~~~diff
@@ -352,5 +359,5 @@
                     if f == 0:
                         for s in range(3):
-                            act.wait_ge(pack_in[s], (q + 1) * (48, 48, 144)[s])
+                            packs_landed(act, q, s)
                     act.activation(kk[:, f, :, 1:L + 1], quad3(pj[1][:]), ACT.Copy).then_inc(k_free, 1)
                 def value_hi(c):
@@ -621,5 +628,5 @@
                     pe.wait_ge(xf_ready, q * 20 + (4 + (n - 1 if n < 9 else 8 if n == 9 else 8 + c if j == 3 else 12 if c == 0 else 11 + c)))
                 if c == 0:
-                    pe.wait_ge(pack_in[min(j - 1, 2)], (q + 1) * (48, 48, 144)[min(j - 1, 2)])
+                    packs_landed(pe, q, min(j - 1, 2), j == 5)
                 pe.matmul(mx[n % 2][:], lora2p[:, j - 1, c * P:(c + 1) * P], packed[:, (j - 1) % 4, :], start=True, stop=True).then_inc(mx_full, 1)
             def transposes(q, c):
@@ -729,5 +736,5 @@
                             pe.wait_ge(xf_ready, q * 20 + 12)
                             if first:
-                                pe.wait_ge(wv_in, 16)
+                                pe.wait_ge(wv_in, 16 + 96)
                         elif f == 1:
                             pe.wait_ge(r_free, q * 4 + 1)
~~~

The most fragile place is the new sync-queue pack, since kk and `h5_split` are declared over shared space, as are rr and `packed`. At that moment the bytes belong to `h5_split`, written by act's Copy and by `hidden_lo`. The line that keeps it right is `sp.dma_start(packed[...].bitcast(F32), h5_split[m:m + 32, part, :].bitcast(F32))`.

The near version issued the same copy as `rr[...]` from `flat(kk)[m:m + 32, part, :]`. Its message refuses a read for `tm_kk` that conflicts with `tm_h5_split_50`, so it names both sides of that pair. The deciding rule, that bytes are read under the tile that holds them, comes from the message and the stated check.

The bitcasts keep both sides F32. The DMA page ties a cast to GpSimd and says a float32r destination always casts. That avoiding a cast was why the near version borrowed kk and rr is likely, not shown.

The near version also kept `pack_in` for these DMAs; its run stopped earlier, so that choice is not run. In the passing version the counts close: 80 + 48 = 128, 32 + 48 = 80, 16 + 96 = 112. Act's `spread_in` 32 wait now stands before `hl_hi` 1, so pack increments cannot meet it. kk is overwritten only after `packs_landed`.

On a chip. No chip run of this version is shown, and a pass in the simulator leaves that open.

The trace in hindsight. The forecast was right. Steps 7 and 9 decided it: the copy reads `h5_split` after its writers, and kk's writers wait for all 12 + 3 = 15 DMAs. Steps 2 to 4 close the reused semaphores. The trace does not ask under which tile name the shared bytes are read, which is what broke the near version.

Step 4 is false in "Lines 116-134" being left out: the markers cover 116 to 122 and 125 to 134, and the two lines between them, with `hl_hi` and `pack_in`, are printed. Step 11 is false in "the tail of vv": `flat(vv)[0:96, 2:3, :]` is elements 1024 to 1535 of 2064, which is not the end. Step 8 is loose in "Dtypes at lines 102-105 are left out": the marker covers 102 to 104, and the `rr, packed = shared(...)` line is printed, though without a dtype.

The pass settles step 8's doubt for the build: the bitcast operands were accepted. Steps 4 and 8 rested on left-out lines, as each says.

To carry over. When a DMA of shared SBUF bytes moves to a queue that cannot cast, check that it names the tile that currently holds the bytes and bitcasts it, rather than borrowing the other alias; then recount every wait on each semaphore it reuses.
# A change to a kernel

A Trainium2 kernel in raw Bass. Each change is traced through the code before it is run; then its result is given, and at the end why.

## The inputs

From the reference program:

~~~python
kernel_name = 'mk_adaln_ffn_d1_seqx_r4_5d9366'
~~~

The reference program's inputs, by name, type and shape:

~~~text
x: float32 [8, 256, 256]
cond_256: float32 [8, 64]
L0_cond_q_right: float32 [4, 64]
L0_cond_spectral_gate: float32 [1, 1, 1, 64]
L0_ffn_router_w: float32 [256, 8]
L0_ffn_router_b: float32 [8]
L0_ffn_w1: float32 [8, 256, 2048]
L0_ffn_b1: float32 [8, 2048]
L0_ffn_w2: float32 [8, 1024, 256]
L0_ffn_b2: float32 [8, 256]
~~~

*What to produce*.
Would you transcribe all of the data, keeping each line exact?

*Solution to this task*.
~~~diff
@@ -352,5 +359,5 @@
                     if f == 0:
                         for s in range(3):
-                            act.wait_ge(pack_in[s], (q + 1) * (48, 48, 144)[s])
+                            packs_landed(act, q, s)
                     act.activation(kk[:, f, :, 1:L + 1], quad3(pj[1][:]), ACT.Copy).then_inc(k_free, 1)
                 def value_hi(c):
@@ -621,5 +628,5 @@
                     pe.wait_ge(xf_ready, q * 20 + (4 + (n - 1 if n < 9 else 8 if n == 9 else 8 + c if j == 3 else 12 if c == 0 else 11 + c)))
                 if c == 0:
-                    pe.wait_ge(pack_in[min(j - 1, 2)], (q + 1) * (48, 48, 144)[min(j - 1, 2)])
+                    packs_landed(pe, q, min(j - 1, 2), j == 5)
                 pe.matmul(mx[n % 2][:], lora2p[:, j - 1, c * P:(c + 1) * P], packed[:, (j - 1) % 4, :], start=True, stop=True).then_inc(mx_full, 1)
             def transposes(q, c):
@@ -729,5 +736,5 @@
                             pe.wait_ge(xf_ready, q * 20 + 12)
                             if first:
-                                pe.wait_ge(wv_in, 16)
+                                pe.wait_ge(wv_in, 16 + 96)
                         elif f == 1:
                             pe.wait_ge(r_free, q * 4 + 1)
~~~

The most fragile place is the new sync-queue pack, since kk and `h5_split` are declared over shared space, as are rr and `packed`. At that moment the bytes belong to `h5_split`, written by act's Copy and by `hidden_lo`. The line that keeps it right is `sp.dma_start(packed[...].bitcast(F32), h5_split[m:m + 32, part, :].bitcast(F32))`.

The near version issued the same copy as `rr[...]` from `flat(kk)[m:m + 32, part, :]`. Its message refuses a read for `tm_kk` that conflicts with `tm_h5_split_50`, so it names both sides of that pair. The deciding rule, that bytes are read under the tile that holds them, comes from the message and the stated check.

The bitcasts keep both sides F32. The DMA page ties a cast to GpSimd and says a float32r destination always casts. That avoiding a cast was why the near version borrowed kk and rr is likely, not shown.

The near version also kept `pack_in` for these DMAs; its run stopped earlier, so that choice is not run. In the passing version the counts close: 80 + 48 = 128, 32 + 48 = 80, 16 + 96 = 112. Act's `spread_in` 32 wait now stands before `hl_hi` 1, so pack increments cannot meet it. kk is overwritten only after `packs_landed`.

On a chip. No chip run of this version is shown, and a pass in the simulator leaves that open.

The trace in hindsight. The forecast was right. Steps 7 and 9 decided it: the copy reads `h5_split` after its writers, and kk's writers wait for all 12 + 3 = 15 DMAs. Steps 2 to 4 close the reused semaphores. The trace does not ask under which tile name the shared bytes are read, which is what broke the near version.

Step 4 is false in "Lines 116-134" being left out: the markers cover 116 to 122 and 125 to 134, and the two lines between them, with `hl_hi` and `pack_in`, are printed. Step 11 is false in "the tail of vv": `flat(vv)[0:96, 2:3, :]` is elements 1024 to 1535 of 2064, which is not the end. Step 8 is loose in "Dtypes at lines 102-105 are left out": the marker covers 102 to 104, and the `rr, packed = shared(...)` line is printed, though without a dtype.

The pass settles step 8's doubt for the build: the bitcast operands were accepted. Steps 4 and 8 rested on left-out lines, as each says.

To carry over. When a DMA of shared SBUF bytes moves to a queue that cannot cast, check that it names the tile that currently holds the bytes and bitcasts it, rather than borrowing the other alias; then recount every wait on each semaphore it reuses.
# A change to a kernel

A Trainium2 kernel in raw Bass. Each change is traced through the code before it is run; then its result is given, and at the end why.

## The inputs

From the reference program:

~~~python
kernel_name = 'mk_adaln_ffn_d1_seqx_r4_5d9366'
~~~

The reference program's inputs, by name, type and shape:

~~~text
x: float32 [8, 256, 256]
cond_256: float32 [8, 64]
L0_cond_q_right: float32 [4, 64]
L0_cond_spectral_gate: float32 [1, 1, 1, 64]
L0_ffn_router_w: float32 [256, 8]
L0_ffn_router_b: float32 [8]
L0_ffn_w1: float32 [8, 256, 2048]
L0_ffn_b1: float32 [8, 2048]
L0_ffn_w2: float32 [8, 1024, 256]
L0_ffn_b2: float32 [8, 256]
~~~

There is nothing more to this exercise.